**WORK TO COMPLETE:** Output exactly the lines that run from the top of the entries to the line holding "## What was changed", including both of those lines.

**PROVIDED RECORDS:**
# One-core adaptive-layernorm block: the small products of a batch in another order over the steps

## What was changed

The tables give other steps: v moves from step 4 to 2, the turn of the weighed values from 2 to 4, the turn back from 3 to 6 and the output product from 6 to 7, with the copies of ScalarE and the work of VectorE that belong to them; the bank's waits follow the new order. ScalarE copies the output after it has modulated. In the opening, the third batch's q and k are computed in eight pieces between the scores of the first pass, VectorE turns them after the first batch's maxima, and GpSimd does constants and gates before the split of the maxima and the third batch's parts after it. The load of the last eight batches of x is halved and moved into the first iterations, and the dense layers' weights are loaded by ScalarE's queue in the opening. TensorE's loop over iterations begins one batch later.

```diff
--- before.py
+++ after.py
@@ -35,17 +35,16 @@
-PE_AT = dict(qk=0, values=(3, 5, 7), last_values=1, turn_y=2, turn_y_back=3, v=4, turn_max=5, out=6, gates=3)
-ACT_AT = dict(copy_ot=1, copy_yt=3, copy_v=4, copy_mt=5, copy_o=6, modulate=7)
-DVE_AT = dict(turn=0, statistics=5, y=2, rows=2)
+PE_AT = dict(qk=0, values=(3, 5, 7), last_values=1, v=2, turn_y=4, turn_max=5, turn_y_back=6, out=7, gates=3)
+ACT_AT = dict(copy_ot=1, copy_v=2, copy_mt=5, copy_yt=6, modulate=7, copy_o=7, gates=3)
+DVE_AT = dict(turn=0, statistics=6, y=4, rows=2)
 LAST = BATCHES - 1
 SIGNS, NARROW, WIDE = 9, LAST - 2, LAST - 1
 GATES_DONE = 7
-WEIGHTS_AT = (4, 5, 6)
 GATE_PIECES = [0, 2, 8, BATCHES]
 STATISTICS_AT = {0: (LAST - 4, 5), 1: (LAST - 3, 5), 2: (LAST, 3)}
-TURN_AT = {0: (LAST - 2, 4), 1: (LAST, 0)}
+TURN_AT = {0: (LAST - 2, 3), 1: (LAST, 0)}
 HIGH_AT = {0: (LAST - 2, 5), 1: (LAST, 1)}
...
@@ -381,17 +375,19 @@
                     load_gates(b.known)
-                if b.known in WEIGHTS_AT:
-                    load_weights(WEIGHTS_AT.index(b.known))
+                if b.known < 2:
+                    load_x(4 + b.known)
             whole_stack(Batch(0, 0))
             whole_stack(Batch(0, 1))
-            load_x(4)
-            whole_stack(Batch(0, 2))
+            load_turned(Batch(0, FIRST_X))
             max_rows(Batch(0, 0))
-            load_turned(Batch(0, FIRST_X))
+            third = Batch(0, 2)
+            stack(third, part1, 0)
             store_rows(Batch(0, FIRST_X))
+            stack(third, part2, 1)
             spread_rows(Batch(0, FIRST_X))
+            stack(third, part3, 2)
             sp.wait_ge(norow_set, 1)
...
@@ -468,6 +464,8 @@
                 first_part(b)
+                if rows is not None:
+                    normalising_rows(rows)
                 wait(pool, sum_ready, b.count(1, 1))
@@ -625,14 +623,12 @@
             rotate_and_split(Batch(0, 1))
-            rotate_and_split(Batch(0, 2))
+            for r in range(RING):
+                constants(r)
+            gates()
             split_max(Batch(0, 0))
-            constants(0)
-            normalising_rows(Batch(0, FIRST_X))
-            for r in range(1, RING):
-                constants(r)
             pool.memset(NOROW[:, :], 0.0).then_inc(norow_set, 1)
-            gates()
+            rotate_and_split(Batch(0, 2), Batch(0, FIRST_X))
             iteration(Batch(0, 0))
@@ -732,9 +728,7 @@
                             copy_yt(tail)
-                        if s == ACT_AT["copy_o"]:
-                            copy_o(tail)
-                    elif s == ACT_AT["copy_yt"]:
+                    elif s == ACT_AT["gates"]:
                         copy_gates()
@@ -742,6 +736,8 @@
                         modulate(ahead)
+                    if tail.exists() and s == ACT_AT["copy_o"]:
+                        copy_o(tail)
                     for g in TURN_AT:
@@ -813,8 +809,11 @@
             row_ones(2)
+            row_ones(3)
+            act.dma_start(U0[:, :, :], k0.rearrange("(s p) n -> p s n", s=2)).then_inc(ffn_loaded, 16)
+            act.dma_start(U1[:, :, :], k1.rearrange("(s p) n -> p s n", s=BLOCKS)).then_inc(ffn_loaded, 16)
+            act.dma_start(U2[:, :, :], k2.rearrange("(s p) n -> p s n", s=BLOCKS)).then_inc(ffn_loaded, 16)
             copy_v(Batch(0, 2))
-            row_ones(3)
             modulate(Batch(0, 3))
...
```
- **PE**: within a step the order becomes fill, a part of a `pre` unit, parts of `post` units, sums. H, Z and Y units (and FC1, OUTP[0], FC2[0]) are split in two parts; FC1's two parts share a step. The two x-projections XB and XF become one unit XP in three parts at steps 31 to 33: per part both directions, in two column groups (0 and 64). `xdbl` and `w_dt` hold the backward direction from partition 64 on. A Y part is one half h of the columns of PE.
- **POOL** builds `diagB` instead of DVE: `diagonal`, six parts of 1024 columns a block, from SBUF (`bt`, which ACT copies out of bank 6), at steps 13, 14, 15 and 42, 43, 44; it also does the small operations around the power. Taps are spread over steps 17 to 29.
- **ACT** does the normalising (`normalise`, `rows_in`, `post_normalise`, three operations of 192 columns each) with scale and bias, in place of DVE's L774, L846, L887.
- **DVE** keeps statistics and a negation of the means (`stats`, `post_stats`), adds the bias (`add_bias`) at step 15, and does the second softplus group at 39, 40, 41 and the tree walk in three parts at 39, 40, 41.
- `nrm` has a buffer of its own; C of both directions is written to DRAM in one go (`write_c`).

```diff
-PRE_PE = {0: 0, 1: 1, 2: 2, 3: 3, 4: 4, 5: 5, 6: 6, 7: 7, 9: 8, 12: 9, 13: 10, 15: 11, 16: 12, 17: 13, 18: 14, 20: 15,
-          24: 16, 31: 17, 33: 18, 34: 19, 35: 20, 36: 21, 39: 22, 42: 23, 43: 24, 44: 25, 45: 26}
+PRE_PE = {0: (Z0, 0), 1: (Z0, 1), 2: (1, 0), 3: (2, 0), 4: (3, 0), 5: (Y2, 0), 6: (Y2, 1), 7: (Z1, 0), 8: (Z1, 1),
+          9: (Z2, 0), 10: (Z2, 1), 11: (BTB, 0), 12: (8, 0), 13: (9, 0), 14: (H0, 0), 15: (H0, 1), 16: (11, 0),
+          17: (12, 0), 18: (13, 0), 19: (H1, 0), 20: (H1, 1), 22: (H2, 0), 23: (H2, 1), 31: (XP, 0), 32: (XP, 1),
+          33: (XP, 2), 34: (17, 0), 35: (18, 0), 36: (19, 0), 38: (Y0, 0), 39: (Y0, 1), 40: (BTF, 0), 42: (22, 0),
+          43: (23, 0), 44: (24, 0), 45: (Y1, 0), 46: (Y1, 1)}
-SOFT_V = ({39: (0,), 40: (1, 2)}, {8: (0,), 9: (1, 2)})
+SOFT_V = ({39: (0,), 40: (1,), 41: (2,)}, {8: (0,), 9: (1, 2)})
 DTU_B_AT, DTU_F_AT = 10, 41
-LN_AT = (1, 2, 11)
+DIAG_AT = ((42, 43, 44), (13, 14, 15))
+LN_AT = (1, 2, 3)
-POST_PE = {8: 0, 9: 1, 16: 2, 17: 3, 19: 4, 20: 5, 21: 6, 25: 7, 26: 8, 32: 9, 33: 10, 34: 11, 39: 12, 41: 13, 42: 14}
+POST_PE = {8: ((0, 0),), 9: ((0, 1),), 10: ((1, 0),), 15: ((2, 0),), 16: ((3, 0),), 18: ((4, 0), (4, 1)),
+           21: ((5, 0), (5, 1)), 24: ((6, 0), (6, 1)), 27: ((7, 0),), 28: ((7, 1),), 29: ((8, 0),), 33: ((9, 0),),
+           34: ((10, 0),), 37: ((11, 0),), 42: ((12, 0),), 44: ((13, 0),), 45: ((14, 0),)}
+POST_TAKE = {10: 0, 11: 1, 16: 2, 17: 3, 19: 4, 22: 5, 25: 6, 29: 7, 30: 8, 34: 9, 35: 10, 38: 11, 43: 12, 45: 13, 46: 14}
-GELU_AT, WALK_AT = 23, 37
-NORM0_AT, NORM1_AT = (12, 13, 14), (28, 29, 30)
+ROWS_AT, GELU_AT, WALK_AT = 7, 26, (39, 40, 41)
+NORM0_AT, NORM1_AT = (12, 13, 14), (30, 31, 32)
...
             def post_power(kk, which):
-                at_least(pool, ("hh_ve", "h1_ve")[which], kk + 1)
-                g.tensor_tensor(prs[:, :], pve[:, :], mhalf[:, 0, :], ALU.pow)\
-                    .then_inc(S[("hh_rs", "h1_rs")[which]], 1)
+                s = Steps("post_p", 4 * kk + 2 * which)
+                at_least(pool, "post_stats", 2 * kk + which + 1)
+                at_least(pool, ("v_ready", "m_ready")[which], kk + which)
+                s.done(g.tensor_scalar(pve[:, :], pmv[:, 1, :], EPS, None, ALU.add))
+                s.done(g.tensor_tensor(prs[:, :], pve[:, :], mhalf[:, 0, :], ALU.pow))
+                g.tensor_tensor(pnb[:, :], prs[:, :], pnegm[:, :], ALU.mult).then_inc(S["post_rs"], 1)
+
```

**FINAL ANSWER:**
# One-core adaptive-layernorm block: the small products of a batch in another order over the steps

## What was changed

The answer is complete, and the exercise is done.